Abordar os determinantes sociais da saúde mental exigirá ações em muitas frentes. No nível populacional, as considerações devem incluir disparidades econômicas e comerciais, conflitos e suas consequências, diferenças culturais e sociais e os ambientes físicos e naturais. No nível individual, o foco deve ser a saúde materno-infantil, a educação, o emprego e a qualidade do trabalho e o envelhecimento saudável. Notavelmente, as intervenções direcionadas aos transtornos mentais comuns e seus fatores de risco têm seus maiores efeitos durante a infância e a adolescência, enfatizando a necessidade de direcionar os períodos sensíveis ao desenvolvimento no curso de vida.

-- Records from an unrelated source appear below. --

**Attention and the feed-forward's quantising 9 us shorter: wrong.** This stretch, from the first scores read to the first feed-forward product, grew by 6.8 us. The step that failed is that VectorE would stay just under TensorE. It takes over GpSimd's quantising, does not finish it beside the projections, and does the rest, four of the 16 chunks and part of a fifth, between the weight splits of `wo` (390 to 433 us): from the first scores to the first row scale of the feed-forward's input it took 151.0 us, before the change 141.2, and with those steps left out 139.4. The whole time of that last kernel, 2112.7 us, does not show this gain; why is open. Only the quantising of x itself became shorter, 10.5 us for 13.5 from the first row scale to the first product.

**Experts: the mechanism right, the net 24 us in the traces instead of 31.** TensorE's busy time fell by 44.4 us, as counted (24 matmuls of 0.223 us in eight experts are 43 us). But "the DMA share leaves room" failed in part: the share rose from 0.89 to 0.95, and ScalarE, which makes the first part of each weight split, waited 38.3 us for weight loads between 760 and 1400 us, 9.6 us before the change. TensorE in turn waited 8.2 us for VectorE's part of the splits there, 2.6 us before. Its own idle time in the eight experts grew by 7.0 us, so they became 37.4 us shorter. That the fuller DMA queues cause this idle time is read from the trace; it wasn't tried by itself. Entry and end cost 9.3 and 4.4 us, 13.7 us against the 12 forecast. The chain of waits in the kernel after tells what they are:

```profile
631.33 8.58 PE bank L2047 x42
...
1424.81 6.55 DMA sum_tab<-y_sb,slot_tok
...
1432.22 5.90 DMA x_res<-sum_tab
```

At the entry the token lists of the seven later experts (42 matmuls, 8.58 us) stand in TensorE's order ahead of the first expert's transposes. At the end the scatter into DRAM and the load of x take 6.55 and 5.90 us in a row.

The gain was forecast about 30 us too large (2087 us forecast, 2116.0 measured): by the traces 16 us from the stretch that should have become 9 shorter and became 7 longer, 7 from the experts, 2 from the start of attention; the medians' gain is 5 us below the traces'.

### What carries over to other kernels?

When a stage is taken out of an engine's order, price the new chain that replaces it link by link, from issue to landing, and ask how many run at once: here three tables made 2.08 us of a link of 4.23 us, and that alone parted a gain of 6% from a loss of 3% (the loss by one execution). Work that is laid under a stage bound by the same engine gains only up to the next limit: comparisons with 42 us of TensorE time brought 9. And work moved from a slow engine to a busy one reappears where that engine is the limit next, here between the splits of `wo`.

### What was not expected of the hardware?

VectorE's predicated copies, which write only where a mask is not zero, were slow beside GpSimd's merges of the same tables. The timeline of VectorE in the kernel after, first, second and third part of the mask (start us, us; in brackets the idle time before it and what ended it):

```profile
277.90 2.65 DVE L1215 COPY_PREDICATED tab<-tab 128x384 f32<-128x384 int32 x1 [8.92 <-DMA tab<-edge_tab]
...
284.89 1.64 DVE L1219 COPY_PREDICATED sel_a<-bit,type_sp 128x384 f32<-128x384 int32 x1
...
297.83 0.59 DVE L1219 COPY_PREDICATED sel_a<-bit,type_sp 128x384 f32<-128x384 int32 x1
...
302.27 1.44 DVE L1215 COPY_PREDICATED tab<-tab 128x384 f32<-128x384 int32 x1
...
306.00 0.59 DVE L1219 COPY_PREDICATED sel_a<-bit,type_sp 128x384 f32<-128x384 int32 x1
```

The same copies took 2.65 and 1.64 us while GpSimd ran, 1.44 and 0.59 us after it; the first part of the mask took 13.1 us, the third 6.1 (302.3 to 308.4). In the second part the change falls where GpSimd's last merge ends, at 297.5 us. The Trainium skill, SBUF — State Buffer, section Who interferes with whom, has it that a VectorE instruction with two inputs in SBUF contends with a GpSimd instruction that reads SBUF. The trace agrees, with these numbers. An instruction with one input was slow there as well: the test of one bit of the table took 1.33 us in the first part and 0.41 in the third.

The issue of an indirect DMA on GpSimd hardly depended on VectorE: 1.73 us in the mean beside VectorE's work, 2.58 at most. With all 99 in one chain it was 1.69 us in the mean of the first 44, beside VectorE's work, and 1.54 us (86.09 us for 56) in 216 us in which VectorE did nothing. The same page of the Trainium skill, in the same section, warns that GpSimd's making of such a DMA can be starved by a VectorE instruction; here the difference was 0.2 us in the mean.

Globalmente, a ação definitiva para enfrentar os determinantes mais amplos das desigualdades na saúde e doenças mentais - incluindo pobreza, racismo e discriminação - continua a ser uma prioridade baixa em muitos países. Na Inglaterra, por exemplo, a expectativa de vida estagnou desde 2010, provavelmente devido à queda dos padrões de vida e cortes nos serviços públicos. A iniciativa Healthy People 2030 do governo dos EUA , que define metas nacionais para a promoção da saúde e prevenção de doenças e inclui vários determinantes sociais, indica uma mudança de direção nos EUA. Em maio, o governo Biden também lançou uma iniciativa única buscando informações dos setores público e privado para obter ideias sobre como comunidades historicamente carentes podem ser ajudadas de forma equitativa.
Esses planos são louváveis. Serviços e soluções para o desemprego, problemas de moradia, preocupações financeiras, consumo excessivo de álcool, uso de cannabis e outras drogas ilícitas, violência doméstica e preocupações com a segurança e educação infantil devem ser disponibilizados universalmente, juntamente com o fornecimento de dietas saudáveis e atividade física. em um serviço de atenção integrada holística. Os governos devem fazer melhor. E o clínico, enfrentando pacientes atendidos repetidamente com problemas de saúde cerebral - manifestando-se na maioria das vezes como depressão, ansiedade e dificuldades de sono e memória - tem o dever de cuidar de exigir tais medidas; sem eles, o sofrimento continuará.